ACTION ITEM: Produce the records below again, word for word, but stop after the line that contains "## The edit".

--------------------------------

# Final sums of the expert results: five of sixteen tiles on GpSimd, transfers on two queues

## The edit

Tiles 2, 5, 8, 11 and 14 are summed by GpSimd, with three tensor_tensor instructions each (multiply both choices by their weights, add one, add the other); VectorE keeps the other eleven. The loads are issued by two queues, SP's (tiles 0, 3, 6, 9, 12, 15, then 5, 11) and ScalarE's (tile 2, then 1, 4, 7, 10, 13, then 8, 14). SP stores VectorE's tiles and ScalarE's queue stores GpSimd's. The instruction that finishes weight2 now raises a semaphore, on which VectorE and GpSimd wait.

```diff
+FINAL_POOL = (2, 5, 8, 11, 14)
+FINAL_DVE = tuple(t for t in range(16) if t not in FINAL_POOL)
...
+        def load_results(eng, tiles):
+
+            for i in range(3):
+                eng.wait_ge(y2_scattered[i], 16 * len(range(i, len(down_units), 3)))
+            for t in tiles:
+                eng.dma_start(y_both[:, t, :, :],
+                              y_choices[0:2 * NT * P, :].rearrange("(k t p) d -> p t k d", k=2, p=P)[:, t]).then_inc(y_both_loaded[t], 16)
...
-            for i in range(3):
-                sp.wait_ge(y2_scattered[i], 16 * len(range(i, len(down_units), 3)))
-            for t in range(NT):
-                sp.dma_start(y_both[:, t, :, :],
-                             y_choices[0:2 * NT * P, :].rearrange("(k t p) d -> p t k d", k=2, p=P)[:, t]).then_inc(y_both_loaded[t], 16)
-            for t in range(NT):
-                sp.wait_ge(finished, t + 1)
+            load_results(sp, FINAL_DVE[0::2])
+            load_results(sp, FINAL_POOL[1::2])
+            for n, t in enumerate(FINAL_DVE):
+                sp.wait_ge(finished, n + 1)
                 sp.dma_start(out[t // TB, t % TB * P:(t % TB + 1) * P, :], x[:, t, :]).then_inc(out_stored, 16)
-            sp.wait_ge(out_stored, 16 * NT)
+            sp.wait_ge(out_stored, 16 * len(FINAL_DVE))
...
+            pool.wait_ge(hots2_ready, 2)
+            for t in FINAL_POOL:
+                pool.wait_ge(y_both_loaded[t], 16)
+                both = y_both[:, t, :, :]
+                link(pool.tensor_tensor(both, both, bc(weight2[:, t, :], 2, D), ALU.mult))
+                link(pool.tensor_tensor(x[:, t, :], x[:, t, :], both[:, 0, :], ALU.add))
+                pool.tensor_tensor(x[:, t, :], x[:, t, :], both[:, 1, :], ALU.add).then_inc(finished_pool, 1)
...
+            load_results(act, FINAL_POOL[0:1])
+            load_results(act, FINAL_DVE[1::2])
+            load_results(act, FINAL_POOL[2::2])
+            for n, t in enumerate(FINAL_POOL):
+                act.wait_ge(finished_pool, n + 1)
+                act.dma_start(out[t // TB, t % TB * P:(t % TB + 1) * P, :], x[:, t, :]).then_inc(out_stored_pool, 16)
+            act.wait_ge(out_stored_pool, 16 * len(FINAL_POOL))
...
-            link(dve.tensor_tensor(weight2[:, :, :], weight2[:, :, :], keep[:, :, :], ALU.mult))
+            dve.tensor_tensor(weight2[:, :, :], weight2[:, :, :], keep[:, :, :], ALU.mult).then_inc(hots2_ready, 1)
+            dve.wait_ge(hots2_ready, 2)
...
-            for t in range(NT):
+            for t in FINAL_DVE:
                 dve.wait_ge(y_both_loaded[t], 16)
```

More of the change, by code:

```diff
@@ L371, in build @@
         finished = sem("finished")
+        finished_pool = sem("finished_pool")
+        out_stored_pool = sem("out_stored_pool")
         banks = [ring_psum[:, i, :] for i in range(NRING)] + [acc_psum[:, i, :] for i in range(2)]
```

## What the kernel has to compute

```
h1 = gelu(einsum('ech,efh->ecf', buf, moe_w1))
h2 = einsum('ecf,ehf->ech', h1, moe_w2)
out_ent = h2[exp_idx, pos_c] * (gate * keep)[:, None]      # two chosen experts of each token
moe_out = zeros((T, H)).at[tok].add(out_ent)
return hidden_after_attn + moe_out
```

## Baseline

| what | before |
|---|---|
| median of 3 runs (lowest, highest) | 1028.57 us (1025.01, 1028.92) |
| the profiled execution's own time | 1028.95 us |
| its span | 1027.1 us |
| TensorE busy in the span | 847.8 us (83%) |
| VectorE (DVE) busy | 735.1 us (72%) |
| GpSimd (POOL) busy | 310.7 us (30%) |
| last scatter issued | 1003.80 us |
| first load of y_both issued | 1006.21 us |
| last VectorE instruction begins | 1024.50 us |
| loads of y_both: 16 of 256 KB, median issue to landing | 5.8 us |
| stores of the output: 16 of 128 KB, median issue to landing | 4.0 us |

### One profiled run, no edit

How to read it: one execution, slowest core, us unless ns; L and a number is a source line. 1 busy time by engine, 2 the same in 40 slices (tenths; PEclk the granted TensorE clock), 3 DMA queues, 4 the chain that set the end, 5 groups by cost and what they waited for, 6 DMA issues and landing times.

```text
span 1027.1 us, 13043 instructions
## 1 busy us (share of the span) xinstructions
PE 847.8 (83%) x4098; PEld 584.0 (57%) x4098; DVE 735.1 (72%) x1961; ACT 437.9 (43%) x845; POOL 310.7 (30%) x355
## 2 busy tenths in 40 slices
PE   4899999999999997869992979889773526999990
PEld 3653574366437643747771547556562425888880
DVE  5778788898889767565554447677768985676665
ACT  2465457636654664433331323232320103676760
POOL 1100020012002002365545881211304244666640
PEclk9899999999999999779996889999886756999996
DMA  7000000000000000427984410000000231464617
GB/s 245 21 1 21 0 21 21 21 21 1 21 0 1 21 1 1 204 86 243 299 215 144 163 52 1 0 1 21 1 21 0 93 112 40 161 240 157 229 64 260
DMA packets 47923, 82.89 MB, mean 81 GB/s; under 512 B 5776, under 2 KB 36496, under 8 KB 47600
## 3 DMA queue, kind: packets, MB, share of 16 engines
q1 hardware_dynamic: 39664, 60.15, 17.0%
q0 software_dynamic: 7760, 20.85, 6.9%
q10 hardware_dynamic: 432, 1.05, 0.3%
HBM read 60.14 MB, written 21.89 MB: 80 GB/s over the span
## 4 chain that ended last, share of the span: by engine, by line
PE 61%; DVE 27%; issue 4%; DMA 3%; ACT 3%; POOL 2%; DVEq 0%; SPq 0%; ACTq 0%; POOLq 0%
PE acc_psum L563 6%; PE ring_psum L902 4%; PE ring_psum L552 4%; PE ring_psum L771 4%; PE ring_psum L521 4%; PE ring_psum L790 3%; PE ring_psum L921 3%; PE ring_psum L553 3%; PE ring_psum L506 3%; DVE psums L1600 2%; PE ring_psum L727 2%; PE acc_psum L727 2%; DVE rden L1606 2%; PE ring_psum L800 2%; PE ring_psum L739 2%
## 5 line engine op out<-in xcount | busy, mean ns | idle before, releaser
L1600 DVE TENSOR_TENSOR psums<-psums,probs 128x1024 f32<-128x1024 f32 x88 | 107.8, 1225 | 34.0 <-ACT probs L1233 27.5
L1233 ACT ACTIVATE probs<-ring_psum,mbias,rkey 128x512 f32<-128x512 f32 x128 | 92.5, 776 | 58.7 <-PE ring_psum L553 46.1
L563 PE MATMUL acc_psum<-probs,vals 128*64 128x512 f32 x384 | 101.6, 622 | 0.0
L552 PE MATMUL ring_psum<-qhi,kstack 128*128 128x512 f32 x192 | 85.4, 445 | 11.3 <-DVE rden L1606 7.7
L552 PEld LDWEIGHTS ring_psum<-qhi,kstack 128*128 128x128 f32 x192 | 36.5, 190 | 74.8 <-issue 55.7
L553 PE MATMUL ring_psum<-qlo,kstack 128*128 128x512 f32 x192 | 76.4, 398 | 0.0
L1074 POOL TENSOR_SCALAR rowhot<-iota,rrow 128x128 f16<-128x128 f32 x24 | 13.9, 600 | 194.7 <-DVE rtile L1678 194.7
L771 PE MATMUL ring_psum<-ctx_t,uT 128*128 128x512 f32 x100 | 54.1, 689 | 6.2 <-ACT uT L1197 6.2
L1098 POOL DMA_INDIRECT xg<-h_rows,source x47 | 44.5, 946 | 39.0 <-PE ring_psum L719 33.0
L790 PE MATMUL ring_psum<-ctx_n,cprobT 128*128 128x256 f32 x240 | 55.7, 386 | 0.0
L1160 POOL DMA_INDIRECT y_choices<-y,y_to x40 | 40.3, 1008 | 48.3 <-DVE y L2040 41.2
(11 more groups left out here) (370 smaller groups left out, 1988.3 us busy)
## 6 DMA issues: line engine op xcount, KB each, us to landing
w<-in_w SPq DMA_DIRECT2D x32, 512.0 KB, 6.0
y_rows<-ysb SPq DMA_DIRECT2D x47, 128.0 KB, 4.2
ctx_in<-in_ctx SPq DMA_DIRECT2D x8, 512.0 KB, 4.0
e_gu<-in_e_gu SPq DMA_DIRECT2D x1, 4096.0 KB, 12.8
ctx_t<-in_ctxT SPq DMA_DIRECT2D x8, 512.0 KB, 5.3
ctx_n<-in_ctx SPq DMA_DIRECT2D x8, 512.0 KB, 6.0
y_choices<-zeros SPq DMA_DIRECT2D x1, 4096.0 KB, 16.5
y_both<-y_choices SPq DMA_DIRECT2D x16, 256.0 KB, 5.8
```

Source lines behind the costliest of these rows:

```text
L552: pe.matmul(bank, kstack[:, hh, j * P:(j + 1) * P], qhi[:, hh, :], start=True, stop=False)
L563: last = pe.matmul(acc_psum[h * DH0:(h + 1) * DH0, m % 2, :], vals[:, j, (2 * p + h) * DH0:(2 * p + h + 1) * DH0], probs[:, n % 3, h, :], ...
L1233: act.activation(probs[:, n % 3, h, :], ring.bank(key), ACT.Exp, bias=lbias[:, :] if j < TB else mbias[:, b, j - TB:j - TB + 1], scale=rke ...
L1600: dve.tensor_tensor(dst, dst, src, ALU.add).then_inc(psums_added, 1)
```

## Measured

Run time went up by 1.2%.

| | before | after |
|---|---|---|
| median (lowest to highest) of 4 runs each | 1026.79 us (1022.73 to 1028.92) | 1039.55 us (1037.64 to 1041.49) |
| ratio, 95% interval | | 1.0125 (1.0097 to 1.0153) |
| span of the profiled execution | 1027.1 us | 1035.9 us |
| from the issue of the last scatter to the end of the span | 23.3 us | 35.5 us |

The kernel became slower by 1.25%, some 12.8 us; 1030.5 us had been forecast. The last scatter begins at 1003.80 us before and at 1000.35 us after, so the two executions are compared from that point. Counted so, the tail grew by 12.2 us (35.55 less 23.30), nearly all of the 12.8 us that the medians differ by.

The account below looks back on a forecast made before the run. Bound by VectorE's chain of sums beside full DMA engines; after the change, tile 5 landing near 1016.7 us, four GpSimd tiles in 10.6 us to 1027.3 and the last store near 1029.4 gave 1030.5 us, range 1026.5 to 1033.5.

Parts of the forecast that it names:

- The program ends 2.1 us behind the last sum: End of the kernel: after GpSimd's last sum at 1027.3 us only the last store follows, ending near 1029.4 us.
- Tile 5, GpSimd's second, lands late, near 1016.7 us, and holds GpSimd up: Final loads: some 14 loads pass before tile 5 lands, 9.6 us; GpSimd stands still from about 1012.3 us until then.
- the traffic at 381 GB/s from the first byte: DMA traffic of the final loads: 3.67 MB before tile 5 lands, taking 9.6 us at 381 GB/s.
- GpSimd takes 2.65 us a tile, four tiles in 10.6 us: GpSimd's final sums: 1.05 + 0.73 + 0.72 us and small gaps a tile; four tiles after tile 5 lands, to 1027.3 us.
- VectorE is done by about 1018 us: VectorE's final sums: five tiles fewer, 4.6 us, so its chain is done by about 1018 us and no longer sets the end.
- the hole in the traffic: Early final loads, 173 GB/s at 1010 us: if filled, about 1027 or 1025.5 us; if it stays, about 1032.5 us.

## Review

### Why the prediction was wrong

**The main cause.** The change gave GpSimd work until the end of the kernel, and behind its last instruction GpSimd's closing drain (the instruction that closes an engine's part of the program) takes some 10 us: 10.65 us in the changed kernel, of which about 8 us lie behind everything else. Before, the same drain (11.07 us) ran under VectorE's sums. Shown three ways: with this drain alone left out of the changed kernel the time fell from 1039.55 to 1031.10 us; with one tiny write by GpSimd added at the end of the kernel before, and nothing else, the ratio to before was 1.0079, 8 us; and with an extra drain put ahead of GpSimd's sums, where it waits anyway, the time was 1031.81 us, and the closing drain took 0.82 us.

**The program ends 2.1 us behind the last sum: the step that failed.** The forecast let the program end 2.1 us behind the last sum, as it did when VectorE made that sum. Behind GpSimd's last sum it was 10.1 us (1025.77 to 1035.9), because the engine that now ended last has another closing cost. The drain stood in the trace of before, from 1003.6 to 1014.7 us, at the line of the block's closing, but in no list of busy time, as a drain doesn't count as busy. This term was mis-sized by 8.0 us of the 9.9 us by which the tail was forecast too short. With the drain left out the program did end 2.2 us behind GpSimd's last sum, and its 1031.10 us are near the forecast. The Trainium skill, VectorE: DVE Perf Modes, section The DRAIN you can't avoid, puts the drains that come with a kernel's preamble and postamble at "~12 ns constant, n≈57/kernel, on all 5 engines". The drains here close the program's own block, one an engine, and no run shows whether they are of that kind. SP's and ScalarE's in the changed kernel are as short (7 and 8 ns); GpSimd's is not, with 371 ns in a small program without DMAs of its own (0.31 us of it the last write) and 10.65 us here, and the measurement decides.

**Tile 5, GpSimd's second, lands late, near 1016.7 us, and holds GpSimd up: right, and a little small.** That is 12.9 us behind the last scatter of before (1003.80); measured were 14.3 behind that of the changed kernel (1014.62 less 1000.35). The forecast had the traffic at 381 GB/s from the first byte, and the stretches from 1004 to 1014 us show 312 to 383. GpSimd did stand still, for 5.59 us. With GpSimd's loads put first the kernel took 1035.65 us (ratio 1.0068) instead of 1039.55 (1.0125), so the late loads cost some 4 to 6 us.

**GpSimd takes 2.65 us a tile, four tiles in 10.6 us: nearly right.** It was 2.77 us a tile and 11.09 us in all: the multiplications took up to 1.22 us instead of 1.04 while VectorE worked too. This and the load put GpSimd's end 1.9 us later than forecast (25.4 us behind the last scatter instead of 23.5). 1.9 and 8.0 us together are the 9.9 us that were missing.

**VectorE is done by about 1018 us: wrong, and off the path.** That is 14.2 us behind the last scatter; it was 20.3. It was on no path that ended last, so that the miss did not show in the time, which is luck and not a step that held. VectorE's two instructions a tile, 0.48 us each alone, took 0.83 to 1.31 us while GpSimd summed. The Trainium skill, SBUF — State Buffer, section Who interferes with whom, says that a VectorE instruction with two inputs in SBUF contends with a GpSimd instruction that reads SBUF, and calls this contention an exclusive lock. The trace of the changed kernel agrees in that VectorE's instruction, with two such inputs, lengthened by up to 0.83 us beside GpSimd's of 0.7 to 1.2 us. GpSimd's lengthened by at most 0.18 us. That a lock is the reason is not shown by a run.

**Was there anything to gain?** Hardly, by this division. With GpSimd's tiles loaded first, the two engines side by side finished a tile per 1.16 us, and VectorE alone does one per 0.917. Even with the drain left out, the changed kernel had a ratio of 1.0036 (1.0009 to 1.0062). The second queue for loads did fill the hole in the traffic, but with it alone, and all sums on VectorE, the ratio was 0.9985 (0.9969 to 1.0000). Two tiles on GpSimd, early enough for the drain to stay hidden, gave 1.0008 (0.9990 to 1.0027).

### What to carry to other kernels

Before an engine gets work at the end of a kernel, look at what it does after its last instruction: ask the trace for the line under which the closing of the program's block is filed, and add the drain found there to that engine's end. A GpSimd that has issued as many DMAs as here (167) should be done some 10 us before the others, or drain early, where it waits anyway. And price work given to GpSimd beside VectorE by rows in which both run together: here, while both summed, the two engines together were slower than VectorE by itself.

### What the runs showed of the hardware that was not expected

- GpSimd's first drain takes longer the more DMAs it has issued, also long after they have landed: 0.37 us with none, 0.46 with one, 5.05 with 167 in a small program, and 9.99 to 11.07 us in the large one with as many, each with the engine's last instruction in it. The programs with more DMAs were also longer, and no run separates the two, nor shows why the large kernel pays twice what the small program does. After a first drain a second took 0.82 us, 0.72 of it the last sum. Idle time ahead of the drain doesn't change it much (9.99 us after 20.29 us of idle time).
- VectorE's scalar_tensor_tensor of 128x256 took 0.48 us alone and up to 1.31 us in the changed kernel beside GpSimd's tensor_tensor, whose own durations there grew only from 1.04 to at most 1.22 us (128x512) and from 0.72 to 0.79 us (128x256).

--------------------------------

RESULT OF THE TASK:
# Final sums of the expert results: five of sixteen tiles on GpSimd, transfers on two queues

## The edit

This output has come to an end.